Records to use:
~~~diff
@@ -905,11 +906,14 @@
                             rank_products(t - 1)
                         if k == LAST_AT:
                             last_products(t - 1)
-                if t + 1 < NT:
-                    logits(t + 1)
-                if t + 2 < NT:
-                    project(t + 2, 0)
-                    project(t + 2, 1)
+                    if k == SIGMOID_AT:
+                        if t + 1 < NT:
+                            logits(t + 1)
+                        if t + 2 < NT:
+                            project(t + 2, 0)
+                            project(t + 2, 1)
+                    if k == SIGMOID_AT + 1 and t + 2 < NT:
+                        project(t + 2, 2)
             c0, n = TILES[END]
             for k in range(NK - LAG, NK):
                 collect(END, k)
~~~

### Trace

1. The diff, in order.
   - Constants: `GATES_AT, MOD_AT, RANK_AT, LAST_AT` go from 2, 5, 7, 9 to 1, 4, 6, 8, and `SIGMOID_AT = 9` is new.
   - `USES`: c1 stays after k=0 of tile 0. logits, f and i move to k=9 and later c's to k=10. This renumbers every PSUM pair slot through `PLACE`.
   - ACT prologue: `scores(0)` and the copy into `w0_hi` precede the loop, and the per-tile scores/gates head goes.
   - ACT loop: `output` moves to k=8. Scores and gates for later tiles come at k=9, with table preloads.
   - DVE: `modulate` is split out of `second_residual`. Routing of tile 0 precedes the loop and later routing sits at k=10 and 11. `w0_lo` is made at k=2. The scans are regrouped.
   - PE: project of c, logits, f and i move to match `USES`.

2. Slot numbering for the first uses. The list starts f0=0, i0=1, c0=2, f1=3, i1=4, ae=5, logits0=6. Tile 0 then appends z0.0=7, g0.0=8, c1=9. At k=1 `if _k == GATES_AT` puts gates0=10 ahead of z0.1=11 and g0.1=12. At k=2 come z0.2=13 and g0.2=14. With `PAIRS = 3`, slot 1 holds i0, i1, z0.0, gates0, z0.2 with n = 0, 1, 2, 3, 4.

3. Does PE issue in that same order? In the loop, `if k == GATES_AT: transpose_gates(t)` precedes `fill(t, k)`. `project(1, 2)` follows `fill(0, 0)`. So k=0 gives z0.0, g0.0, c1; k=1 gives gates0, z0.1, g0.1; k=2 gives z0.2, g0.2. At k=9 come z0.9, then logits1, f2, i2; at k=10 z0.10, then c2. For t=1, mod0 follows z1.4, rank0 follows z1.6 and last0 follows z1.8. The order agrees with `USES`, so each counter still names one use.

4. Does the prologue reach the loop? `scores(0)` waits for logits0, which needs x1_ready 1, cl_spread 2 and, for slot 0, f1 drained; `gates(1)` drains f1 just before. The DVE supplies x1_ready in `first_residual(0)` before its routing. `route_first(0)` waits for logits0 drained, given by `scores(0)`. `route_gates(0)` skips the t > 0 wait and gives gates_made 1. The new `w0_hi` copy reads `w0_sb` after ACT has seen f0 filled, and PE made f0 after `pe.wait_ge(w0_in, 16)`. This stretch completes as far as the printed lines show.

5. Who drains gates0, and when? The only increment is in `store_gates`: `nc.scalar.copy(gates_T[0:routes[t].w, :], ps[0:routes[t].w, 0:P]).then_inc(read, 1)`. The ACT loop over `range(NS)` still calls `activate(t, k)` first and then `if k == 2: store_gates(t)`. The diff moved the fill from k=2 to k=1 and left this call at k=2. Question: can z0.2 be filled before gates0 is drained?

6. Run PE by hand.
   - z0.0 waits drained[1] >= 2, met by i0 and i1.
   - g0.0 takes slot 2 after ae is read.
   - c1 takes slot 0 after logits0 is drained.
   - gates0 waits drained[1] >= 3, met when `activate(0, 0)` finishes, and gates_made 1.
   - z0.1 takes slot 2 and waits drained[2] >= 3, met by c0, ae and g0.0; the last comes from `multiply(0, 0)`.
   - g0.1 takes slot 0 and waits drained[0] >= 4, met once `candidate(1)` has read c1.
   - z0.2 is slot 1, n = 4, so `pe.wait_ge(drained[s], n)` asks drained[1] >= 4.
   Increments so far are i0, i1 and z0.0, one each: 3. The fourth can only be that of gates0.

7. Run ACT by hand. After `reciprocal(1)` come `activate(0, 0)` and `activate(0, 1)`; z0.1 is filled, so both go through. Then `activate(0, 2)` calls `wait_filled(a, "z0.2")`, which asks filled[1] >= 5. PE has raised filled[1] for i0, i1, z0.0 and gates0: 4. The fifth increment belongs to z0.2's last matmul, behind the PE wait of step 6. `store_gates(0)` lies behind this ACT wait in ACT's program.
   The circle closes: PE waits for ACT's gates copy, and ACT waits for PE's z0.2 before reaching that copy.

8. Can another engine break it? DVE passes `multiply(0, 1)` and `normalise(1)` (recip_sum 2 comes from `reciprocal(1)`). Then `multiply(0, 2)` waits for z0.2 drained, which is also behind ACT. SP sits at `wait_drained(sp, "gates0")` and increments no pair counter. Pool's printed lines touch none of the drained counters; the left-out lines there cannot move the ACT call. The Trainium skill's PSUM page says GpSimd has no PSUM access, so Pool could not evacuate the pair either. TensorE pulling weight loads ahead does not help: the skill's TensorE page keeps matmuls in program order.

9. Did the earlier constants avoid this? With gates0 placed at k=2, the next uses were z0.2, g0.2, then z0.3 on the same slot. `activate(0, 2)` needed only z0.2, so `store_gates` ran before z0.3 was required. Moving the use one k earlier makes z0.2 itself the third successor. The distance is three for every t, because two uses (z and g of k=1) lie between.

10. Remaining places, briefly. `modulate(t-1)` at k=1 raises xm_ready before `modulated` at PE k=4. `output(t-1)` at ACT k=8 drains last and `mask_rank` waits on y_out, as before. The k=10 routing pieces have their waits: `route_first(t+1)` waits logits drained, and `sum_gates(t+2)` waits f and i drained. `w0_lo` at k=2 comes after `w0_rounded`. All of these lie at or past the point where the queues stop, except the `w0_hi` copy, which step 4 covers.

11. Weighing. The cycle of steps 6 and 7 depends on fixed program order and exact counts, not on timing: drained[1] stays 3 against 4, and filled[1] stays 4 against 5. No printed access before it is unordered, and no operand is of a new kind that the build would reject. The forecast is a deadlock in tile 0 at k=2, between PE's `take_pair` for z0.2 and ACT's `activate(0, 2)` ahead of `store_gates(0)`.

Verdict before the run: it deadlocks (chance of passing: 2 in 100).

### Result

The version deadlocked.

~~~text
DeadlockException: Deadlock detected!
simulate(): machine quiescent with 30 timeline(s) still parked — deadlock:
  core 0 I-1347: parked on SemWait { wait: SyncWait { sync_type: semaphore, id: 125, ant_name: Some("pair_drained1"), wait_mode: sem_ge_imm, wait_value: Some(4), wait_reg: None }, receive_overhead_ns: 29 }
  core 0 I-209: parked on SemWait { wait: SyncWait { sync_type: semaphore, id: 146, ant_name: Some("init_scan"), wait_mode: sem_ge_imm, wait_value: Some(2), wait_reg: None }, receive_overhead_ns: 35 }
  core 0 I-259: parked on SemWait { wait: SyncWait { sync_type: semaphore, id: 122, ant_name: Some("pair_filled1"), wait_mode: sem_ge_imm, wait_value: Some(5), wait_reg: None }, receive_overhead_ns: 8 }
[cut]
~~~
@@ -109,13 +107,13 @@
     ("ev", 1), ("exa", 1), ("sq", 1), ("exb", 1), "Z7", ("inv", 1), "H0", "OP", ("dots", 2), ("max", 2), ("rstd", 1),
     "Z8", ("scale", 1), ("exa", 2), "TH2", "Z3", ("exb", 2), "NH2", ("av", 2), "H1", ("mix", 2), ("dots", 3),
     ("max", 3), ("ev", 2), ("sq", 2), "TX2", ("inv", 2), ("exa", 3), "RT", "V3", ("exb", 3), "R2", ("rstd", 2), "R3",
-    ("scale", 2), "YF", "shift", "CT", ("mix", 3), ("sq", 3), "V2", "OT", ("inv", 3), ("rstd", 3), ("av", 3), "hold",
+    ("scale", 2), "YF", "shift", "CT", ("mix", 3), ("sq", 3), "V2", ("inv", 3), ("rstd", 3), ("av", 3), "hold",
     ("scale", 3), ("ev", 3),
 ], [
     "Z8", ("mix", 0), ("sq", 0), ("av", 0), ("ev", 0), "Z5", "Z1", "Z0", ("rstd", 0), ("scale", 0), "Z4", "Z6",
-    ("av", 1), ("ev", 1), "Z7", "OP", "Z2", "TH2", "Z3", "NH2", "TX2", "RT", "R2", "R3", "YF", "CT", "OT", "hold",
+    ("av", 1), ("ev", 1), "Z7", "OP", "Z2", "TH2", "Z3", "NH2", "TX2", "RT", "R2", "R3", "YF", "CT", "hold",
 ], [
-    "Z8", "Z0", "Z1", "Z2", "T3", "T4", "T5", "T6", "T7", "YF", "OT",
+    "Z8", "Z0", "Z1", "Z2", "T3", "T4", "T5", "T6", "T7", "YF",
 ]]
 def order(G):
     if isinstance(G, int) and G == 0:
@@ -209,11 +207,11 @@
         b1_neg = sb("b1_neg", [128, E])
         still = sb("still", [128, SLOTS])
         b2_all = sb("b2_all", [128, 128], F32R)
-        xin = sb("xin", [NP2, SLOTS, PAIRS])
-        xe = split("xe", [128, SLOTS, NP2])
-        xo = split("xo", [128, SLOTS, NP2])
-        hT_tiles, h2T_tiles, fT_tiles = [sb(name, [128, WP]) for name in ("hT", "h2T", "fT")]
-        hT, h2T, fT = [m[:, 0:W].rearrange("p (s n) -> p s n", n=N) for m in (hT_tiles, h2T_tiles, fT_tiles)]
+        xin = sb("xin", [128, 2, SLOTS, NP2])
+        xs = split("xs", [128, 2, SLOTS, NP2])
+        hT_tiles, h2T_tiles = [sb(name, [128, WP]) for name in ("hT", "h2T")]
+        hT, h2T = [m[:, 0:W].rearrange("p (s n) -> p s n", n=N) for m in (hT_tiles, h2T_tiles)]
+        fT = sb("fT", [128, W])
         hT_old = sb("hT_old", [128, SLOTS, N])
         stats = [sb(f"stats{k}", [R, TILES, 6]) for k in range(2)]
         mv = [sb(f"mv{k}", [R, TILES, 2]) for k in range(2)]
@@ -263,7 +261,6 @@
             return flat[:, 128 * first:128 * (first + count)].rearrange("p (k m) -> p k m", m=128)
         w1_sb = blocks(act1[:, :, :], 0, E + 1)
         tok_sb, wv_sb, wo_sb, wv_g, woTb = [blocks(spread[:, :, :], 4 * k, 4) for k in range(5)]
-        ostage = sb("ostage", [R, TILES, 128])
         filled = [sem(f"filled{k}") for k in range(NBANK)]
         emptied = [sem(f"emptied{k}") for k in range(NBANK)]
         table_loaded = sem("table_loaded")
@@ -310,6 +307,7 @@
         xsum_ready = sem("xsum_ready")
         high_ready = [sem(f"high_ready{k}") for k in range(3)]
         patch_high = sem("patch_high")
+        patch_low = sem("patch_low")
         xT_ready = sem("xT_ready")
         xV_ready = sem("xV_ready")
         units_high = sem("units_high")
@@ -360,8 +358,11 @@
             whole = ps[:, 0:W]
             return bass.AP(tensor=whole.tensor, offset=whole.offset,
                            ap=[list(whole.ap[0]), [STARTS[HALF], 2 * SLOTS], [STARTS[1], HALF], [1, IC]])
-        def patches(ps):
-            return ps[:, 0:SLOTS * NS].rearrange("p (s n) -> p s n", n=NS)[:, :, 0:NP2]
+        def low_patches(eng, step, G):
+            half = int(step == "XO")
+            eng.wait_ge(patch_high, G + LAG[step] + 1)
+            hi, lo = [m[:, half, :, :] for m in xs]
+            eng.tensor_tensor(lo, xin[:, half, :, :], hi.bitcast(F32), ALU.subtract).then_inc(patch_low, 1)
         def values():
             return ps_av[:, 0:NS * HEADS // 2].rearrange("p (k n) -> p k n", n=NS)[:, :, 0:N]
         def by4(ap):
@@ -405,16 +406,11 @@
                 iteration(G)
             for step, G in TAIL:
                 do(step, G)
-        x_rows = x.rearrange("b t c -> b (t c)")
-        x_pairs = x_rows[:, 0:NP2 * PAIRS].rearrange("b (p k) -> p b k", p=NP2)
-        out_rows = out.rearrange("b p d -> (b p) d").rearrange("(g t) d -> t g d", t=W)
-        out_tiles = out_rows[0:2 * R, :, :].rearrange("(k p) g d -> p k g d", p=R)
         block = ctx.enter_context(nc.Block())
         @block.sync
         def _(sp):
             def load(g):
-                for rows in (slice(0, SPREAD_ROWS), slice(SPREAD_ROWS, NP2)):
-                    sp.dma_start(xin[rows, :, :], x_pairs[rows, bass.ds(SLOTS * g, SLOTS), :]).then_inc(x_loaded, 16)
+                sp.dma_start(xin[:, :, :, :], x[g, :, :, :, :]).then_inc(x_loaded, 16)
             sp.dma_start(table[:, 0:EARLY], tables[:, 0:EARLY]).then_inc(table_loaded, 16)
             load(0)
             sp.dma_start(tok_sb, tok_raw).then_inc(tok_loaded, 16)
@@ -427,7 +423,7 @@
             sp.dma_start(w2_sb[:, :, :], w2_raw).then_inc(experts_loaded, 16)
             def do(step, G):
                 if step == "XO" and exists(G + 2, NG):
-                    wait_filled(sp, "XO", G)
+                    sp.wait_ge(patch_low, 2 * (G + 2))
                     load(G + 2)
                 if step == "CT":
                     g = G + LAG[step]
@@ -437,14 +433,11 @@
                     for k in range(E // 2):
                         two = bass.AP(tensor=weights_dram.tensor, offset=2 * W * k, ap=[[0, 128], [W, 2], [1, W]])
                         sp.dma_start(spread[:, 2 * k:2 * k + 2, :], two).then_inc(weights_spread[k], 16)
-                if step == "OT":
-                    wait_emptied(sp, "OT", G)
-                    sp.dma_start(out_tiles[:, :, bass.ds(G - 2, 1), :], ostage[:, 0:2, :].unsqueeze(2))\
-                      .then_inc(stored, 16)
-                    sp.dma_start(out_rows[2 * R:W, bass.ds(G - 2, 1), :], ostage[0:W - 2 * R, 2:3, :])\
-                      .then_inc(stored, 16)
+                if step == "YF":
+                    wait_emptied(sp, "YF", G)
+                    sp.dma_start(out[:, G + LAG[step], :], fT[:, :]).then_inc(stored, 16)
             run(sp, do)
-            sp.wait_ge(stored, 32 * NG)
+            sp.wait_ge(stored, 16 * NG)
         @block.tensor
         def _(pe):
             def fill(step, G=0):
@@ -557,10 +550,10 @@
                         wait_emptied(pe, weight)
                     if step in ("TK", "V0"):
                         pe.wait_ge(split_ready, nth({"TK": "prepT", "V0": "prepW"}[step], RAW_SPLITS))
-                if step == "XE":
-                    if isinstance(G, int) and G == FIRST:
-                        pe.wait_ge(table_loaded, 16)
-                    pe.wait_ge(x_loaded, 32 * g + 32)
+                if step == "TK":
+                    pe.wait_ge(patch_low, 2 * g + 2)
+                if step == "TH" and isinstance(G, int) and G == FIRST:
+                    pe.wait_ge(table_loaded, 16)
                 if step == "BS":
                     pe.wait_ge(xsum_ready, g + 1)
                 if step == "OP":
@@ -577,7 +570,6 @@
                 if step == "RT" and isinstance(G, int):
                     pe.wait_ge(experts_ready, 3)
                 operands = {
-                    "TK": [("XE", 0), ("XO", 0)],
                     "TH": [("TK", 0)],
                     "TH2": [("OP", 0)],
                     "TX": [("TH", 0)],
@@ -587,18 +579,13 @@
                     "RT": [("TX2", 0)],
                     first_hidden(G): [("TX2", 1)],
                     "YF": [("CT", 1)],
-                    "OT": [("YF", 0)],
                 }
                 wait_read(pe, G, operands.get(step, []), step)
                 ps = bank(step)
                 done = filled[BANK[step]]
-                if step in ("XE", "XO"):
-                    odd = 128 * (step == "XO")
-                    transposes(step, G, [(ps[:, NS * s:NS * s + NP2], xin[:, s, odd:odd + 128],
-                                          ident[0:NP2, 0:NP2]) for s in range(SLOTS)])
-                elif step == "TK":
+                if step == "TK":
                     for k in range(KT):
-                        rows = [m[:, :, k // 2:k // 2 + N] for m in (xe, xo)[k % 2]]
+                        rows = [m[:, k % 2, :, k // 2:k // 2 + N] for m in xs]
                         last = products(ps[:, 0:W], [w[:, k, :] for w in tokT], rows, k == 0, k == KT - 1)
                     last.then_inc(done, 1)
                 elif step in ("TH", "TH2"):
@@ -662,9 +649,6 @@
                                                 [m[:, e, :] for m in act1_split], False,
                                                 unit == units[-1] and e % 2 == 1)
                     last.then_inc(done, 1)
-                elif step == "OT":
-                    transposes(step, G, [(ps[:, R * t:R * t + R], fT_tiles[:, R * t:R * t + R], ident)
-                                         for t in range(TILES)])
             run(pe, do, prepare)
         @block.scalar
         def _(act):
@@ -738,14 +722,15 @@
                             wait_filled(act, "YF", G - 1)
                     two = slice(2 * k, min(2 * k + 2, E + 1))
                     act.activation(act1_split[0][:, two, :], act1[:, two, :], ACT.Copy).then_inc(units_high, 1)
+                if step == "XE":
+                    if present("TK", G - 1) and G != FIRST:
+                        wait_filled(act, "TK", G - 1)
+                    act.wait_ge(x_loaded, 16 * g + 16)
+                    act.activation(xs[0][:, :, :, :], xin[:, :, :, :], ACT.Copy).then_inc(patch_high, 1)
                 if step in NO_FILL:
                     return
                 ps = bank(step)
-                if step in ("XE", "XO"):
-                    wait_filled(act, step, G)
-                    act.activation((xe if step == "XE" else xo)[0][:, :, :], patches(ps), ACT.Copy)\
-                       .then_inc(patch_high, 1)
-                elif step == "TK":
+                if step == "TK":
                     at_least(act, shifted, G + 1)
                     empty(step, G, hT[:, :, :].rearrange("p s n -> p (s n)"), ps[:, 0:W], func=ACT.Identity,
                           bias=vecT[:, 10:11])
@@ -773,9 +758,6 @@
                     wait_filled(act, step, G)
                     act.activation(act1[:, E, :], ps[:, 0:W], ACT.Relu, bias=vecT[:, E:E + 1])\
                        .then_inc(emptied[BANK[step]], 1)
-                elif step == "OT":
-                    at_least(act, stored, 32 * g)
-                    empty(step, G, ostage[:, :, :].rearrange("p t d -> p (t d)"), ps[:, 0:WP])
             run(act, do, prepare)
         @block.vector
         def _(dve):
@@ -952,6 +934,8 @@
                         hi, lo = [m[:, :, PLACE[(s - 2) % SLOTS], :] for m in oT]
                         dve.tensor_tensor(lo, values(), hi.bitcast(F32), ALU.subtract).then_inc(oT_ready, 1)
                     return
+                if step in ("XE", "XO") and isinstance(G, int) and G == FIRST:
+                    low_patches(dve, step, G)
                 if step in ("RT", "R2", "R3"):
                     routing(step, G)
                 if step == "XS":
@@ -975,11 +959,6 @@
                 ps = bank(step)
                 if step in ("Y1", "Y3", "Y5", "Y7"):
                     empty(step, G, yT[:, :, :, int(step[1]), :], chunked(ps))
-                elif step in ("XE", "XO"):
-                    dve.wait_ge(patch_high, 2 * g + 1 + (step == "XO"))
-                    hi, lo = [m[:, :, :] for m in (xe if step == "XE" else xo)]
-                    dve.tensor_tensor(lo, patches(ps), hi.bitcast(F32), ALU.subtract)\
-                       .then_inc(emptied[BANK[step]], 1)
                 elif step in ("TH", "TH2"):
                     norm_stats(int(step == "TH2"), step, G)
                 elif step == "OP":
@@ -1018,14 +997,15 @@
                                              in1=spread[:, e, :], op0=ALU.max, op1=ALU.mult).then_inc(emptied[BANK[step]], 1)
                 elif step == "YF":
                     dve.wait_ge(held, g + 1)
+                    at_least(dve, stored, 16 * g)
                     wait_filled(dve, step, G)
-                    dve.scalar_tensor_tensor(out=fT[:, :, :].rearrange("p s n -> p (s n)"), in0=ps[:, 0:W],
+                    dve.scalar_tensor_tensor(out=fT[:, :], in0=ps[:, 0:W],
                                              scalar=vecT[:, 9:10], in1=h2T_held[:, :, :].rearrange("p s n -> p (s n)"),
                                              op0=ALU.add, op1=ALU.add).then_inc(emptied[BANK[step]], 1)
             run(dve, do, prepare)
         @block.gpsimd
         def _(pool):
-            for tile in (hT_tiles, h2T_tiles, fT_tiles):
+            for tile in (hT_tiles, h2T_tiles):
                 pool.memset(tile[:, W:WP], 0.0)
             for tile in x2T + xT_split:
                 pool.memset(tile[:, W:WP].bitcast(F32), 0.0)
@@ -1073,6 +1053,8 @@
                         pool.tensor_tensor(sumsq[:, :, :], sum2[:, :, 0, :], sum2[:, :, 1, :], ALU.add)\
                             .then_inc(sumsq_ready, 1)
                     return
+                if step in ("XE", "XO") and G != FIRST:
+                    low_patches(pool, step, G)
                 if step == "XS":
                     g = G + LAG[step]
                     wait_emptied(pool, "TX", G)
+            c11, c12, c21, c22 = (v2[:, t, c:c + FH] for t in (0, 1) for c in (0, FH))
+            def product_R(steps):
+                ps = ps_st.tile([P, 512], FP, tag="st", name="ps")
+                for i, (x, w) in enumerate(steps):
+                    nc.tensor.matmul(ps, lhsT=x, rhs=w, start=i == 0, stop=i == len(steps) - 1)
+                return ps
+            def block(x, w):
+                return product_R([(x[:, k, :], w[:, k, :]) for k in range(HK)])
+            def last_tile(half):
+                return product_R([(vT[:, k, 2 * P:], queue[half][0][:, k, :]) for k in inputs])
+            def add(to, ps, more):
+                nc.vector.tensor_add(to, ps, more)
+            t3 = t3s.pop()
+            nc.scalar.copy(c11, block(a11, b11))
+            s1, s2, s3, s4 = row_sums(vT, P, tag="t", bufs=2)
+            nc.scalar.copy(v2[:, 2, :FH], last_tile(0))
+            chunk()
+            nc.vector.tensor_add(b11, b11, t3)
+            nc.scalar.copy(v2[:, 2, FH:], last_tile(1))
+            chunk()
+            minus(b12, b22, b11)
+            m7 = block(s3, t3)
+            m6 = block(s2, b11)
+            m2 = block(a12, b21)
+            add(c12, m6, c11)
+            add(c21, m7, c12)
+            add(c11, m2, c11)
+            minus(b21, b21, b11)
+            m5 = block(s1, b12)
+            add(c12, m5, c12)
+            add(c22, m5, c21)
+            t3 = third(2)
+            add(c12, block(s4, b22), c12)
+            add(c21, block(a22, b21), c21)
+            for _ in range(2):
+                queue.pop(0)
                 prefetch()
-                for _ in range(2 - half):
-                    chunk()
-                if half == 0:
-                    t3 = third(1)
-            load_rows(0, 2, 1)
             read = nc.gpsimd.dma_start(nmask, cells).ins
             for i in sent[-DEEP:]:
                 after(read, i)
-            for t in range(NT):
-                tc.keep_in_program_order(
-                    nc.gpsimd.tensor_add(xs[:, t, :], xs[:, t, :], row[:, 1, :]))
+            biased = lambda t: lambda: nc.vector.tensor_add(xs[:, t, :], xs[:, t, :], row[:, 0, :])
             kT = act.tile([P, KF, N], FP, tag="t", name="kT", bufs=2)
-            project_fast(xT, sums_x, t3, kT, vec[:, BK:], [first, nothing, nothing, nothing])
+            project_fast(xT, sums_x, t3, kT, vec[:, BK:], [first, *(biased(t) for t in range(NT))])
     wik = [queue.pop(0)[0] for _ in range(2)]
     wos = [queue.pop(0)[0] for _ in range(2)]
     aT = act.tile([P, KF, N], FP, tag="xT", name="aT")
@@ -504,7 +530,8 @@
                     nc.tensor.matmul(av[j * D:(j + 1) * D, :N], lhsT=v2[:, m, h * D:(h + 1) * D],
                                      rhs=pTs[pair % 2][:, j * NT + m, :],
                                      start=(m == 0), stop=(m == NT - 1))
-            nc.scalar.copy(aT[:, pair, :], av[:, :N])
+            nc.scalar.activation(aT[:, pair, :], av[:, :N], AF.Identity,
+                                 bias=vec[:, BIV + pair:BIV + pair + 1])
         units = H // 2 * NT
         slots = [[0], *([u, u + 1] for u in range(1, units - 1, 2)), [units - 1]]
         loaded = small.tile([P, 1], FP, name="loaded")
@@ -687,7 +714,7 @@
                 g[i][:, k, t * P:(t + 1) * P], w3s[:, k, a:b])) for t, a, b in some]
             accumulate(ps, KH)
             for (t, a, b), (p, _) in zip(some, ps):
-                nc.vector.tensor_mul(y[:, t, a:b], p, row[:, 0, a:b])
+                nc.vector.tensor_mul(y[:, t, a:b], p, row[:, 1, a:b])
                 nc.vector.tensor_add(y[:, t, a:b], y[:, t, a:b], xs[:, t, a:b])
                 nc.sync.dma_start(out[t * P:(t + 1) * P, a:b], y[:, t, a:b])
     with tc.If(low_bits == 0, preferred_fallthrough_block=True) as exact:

Task brief: Return each line of the listing that holds the word "parked".

Exercise solution:
simulate(): machine quiescent with 30 timeline(s) still parked — deadlock:
  core 0 I-1347: parked on SemWait { wait: SyncWait { sync_type: semaphore, id: 125, ant_name: Some("pair_drained1"), wait_mode: sem_ge_imm, wait_value: Some(4), wait_reg: None }, receive_overhead_ns: 29 }
  core 0 I-209: parked on SemWait { wait: SyncWait { sync_type: semaphore, id: 146, ant_name: Some("init_scan"), wait_mode: sem_ge_imm, wait_value: Some(2), wait_reg: None }, receive_overhead_ns: 35 }
  core 0 I-259: parked on SemWait { wait: SyncWait { sync_type: semaphore, id: 122, ant_name: Some("pair_filled1"), wait_mode: sem_ge_imm, wait_value: Some(5), wait_reg: None }, receive_overhead_ns: 8 }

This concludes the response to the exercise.